» Task prompt
Output the listing below verbatim, from its first line to its last.

» Extracted entries
========================================================================
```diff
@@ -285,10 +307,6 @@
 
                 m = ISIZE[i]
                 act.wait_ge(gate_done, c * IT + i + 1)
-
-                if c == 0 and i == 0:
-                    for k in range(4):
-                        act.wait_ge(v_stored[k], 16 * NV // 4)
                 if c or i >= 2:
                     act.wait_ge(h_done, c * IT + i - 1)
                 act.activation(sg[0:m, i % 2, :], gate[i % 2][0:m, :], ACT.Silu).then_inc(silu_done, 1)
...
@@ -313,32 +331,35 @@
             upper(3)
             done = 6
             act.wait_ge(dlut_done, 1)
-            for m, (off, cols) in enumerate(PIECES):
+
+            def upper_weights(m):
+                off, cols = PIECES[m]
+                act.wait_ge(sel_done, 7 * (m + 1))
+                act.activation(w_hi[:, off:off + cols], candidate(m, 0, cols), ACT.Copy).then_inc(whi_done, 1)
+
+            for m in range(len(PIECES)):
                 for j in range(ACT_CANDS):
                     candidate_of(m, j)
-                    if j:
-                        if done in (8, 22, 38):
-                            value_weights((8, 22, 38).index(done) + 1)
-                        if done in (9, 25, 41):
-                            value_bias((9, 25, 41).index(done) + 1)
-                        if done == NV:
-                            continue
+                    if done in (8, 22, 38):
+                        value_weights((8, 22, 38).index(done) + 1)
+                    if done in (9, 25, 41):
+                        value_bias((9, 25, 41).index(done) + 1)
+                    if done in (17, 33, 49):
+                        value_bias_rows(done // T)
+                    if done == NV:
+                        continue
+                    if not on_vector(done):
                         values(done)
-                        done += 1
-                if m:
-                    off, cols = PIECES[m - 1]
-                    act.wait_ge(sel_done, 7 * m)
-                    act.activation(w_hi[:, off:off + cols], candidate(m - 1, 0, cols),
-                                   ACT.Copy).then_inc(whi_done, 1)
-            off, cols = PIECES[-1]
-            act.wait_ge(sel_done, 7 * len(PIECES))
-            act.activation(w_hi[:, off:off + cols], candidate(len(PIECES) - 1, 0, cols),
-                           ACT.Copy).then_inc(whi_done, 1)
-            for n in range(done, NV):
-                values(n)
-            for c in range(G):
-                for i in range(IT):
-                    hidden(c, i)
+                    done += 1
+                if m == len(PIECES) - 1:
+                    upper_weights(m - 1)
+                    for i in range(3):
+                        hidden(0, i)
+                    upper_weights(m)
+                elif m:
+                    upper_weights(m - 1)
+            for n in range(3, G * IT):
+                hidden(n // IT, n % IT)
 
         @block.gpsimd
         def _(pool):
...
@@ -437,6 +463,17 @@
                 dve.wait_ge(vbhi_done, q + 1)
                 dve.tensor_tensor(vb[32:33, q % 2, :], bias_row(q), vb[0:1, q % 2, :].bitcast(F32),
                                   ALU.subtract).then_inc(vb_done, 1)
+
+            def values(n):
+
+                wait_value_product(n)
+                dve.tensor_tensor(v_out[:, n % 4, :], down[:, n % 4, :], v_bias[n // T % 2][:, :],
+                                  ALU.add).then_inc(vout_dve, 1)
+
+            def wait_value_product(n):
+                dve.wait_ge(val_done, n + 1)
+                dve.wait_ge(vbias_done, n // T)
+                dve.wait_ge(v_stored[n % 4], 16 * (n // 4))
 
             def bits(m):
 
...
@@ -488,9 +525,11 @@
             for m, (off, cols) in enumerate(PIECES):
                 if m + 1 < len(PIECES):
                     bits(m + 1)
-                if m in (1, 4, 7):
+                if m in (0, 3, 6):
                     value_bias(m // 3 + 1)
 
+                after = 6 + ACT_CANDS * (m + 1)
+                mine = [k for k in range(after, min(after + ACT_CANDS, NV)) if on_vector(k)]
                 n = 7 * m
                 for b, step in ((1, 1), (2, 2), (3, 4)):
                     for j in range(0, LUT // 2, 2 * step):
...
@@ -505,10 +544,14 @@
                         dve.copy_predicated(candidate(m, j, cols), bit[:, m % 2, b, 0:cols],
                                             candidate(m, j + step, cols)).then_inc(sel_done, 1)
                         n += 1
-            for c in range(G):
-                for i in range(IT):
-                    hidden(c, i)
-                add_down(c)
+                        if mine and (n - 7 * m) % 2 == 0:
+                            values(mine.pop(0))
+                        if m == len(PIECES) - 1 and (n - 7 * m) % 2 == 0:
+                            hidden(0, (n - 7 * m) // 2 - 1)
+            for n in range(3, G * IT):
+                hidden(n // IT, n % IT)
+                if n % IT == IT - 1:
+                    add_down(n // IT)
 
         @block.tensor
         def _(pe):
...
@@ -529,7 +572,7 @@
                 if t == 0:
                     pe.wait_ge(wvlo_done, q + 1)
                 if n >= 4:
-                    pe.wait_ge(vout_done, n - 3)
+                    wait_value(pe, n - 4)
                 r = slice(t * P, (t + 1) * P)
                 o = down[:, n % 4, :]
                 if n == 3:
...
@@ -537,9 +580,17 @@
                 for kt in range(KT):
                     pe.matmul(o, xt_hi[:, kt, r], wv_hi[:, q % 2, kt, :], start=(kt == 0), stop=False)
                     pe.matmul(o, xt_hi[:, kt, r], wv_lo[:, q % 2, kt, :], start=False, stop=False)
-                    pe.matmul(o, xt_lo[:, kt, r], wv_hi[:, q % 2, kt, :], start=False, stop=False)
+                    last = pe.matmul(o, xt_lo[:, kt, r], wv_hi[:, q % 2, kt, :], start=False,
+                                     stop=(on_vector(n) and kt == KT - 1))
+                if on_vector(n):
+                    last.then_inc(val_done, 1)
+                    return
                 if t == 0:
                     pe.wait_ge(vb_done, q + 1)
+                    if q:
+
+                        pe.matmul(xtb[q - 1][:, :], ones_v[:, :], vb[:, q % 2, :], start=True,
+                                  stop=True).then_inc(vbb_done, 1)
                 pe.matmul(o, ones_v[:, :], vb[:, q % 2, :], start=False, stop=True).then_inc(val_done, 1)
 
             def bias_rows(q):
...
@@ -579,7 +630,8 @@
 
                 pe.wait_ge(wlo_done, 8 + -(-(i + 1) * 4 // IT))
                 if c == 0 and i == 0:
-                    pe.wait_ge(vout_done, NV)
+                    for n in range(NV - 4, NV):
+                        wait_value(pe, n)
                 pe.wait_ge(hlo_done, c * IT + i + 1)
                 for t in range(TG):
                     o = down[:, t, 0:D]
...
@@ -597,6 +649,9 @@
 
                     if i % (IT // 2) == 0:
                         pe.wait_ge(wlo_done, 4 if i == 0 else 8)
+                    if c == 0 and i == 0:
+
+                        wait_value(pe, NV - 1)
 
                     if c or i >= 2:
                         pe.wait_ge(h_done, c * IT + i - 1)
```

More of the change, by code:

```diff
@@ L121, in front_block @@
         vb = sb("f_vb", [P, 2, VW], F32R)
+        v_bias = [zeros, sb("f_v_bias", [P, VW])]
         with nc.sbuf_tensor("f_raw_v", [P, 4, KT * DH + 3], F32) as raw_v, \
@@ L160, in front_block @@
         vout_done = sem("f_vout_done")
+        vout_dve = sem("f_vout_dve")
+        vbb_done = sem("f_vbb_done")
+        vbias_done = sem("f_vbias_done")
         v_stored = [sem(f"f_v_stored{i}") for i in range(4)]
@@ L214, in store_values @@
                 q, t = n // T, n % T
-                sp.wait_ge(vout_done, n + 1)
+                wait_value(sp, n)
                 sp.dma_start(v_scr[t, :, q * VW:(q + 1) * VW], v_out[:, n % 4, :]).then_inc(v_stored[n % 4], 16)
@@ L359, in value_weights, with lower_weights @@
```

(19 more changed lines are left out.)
========================================================================
» Output of the task
```diff
@@ -285,10 +307,6 @@
 
                 m = ISIZE[i]
                 act.wait_ge(gate_done, c * IT + i + 1)
-
-                if c == 0 and i == 0:
-                    for k in range(4):
-                        act.wait_ge(v_stored[k], 16 * NV // 4)
                 if c or i >= 2:
                     act.wait_ge(h_done, c * IT + i - 1)
                 act.activation(sg[0:m, i % 2, :], gate[i % 2][0:m, :], ACT.Silu).then_inc(silu_done, 1)
...
@@ -313,32 +331,35 @@
             upper(3)
             done = 6
             act.wait_ge(dlut_done, 1)
-            for m, (off, cols) in enumerate(PIECES):
+
+            def upper_weights(m):
+                off, cols = PIECES[m]
+                act.wait_ge(sel_done, 7 * (m + 1))
+                act.activation(w_hi[:, off:off + cols], candidate(m, 0, cols), ACT.Copy).then_inc(whi_done, 1)
+
+            for m in range(len(PIECES)):
                 for j in range(ACT_CANDS):
                     candidate_of(m, j)
-                    if j:
-                        if done in (8, 22, 38):
-                            value_weights((8, 22, 38).index(done) + 1)
-                        if done in (9, 25, 41):
-                            value_bias((9, 25, 41).index(done) + 1)
-                        if done == NV:
-                            continue
+                    if done in (8, 22, 38):
+                        value_weights((8, 22, 38).index(done) + 1)
+                    if done in (9, 25, 41):
+                        value_bias((9, 25, 41).index(done) + 1)
+                    if done in (17, 33, 49):
+                        value_bias_rows(done // T)
+                    if done == NV:
+                        continue
+                    if not on_vector(done):
                         values(done)
-                        done += 1
-                if m:
-                    off, cols = PIECES[m - 1]
-                    act.wait_ge(sel_done, 7 * m)
-                    act.activation(w_hi[:, off:off + cols], candidate(m - 1, 0, cols),
-                                   ACT.Copy).then_inc(whi_done, 1)
-            off, cols = PIECES[-1]
-            act.wait_ge(sel_done, 7 * len(PIECES))
-            act.activation(w_hi[:, off:off + cols], candidate(len(PIECES) - 1, 0, cols),
-                           ACT.Copy).then_inc(whi_done, 1)
-            for n in range(done, NV):
-                values(n)
-            for c in range(G):
-                for i in range(IT):
-                    hidden(c, i)
+                    done += 1
+                if m == len(PIECES) - 1:
+                    upper_weights(m - 1)
+                    for i in range(3):
+                        hidden(0, i)
+                    upper_weights(m)
+                elif m:
+                    upper_weights(m - 1)
+            for n in range(3, G * IT):
+                hidden(n // IT, n % IT)
 
         @block.gpsimd
         def _(pool):
...
@@ -437,6 +463,17 @@
                 dve.wait_ge(vbhi_done, q + 1)
                 dve.tensor_tensor(vb[32:33, q % 2, :], bias_row(q), vb[0:1, q % 2, :].bitcast(F32),
                                   ALU.subtract).then_inc(vb_done, 1)
+
+            def values(n):
+
+                wait_value_product(n)
+                dve.tensor_tensor(v_out[:, n % 4, :], down[:, n % 4, :], v_bias[n // T % 2][:, :],
+                                  ALU.add).then_inc(vout_dve, 1)
+
+            def wait_value_product(n):
+                dve.wait_ge(val_done, n + 1)
+                dve.wait_ge(vbias_done, n // T)
+                dve.wait_ge(v_stored[n % 4], 16 * (n // 4))
 
             def bits(m):
 
...
@@ -488,9 +525,11 @@
             for m, (off, cols) in enumerate(PIECES):
                 if m + 1 < len(PIECES):
                     bits(m + 1)
-                if m in (1, 4, 7):
+                if m in (0, 3, 6):
                     value_bias(m // 3 + 1)
 
+                after = 6 + ACT_CANDS * (m + 1)
+                mine = [k for k in range(after, min(after + ACT_CANDS, NV)) if on_vector(k)]
                 n = 7 * m
                 for b, step in ((1, 1), (2, 2), (3, 4)):
                     for j in range(0, LUT // 2, 2 * step):
...
@@ -505,10 +544,14 @@
                         dve.copy_predicated(candidate(m, j, cols), bit[:, m % 2, b, 0:cols],
                                             candidate(m, j + step, cols)).then_inc(sel_done, 1)
                         n += 1
-            for c in range(G):
-                for i in range(IT):
-                    hidden(c, i)
-                add_down(c)
+                        if mine and (n - 7 * m) % 2 == 0:
+                            values(mine.pop(0))
+                        if m == len(PIECES) - 1 and (n - 7 * m) % 2 == 0:
+                            hidden(0, (n - 7 * m) // 2 - 1)
+            for n in range(3, G * IT):
+                hidden(n // IT, n % IT)
+                if n % IT == IT - 1:
+                    add_down(n // IT)
 
         @block.tensor
         def _(pe):
...
@@ -529,7 +572,7 @@
                 if t == 0:
                     pe.wait_ge(wvlo_done, q + 1)
                 if n >= 4:
-                    pe.wait_ge(vout_done, n - 3)
+                    wait_value(pe, n - 4)
                 r = slice(t * P, (t + 1) * P)
                 o = down[:, n % 4, :]
                 if n == 3:
...
@@ -537,9 +580,17 @@
                 for kt in range(KT):
                     pe.matmul(o, xt_hi[:, kt, r], wv_hi[:, q % 2, kt, :], start=(kt == 0), stop=False)
                     pe.matmul(o, xt_hi[:, kt, r], wv_lo[:, q % 2, kt, :], start=False, stop=False)
-                    pe.matmul(o, xt_lo[:, kt, r], wv_hi[:, q % 2, kt, :], start=False, stop=False)
+                    last = pe.matmul(o, xt_lo[:, kt, r], wv_hi[:, q % 2, kt, :], start=False,
+                                     stop=(on_vector(n) and kt == KT - 1))
+                if on_vector(n):
+                    last.then_inc(val_done, 1)
+                    return
                 if t == 0:
                     pe.wait_ge(vb_done, q + 1)
+                    if q:
+
+                        pe.matmul(xtb[q - 1][:, :], ones_v[:, :], vb[:, q % 2, :], start=True,
+                                  stop=True).then_inc(vbb_done, 1)
                 pe.matmul(o, ones_v[:, :], vb[:, q % 2, :], start=False, stop=True).then_inc(val_done, 1)
 
             def bias_rows(q):
...
@@ -579,7 +630,8 @@
 
                 pe.wait_ge(wlo_done, 8 + -(-(i + 1) * 4 // IT))
                 if c == 0 and i == 0:
-                    pe.wait_ge(vout_done, NV)
+                    for n in range(NV - 4, NV):
+                        wait_value(pe, n)
                 pe.wait_ge(hlo_done, c * IT + i + 1)
                 for t in range(TG):
                     o = down[:, t, 0:D]
...
@@ -597,6 +649,9 @@
 
                     if i % (IT // 2) == 0:
                         pe.wait_ge(wlo_done, 4 if i == 0 else 8)
+                    if c == 0 and i == 0:
+
+                        wait_value(pe, NV - 1)
 
                     if c or i >= 2:
                         pe.wait_ge(h_done, c * IT + i - 1)
```

More of the change, by code:

```diff
@@ L121, in front_block @@
         vb = sb("f_vb", [P, 2, VW], F32R)
+        v_bias = [zeros, sb("f_v_bias", [P, VW])]
         with nc.sbuf_tensor("f_raw_v", [P, 4, KT * DH + 3], F32) as raw_v, \
@@ L160, in front_block @@
         vout_done = sem("f_vout_done")
+        vout_dve = sem("f_vout_dve")
+        vbb_done = sem("f_vbb_done")
+        vbias_done = sem("f_vbias_done")
         v_stored = [sem(f"f_v_stored{i}") for i in range(4)]
@@ L214, in store_values @@
                 q, t = n // T, n % T
-                sp.wait_ge(vout_done, n + 1)
+                wait_value(sp, n)
                 sp.dma_start(v_scr[t, :, q * VW:(q + 1) * VW], v_out[:, n % 4, :]).then_inc(v_stored[n % 4], 16)
@@ L359, in value_weights, with lower_weights @@
```

(19 more changed lines are left out.)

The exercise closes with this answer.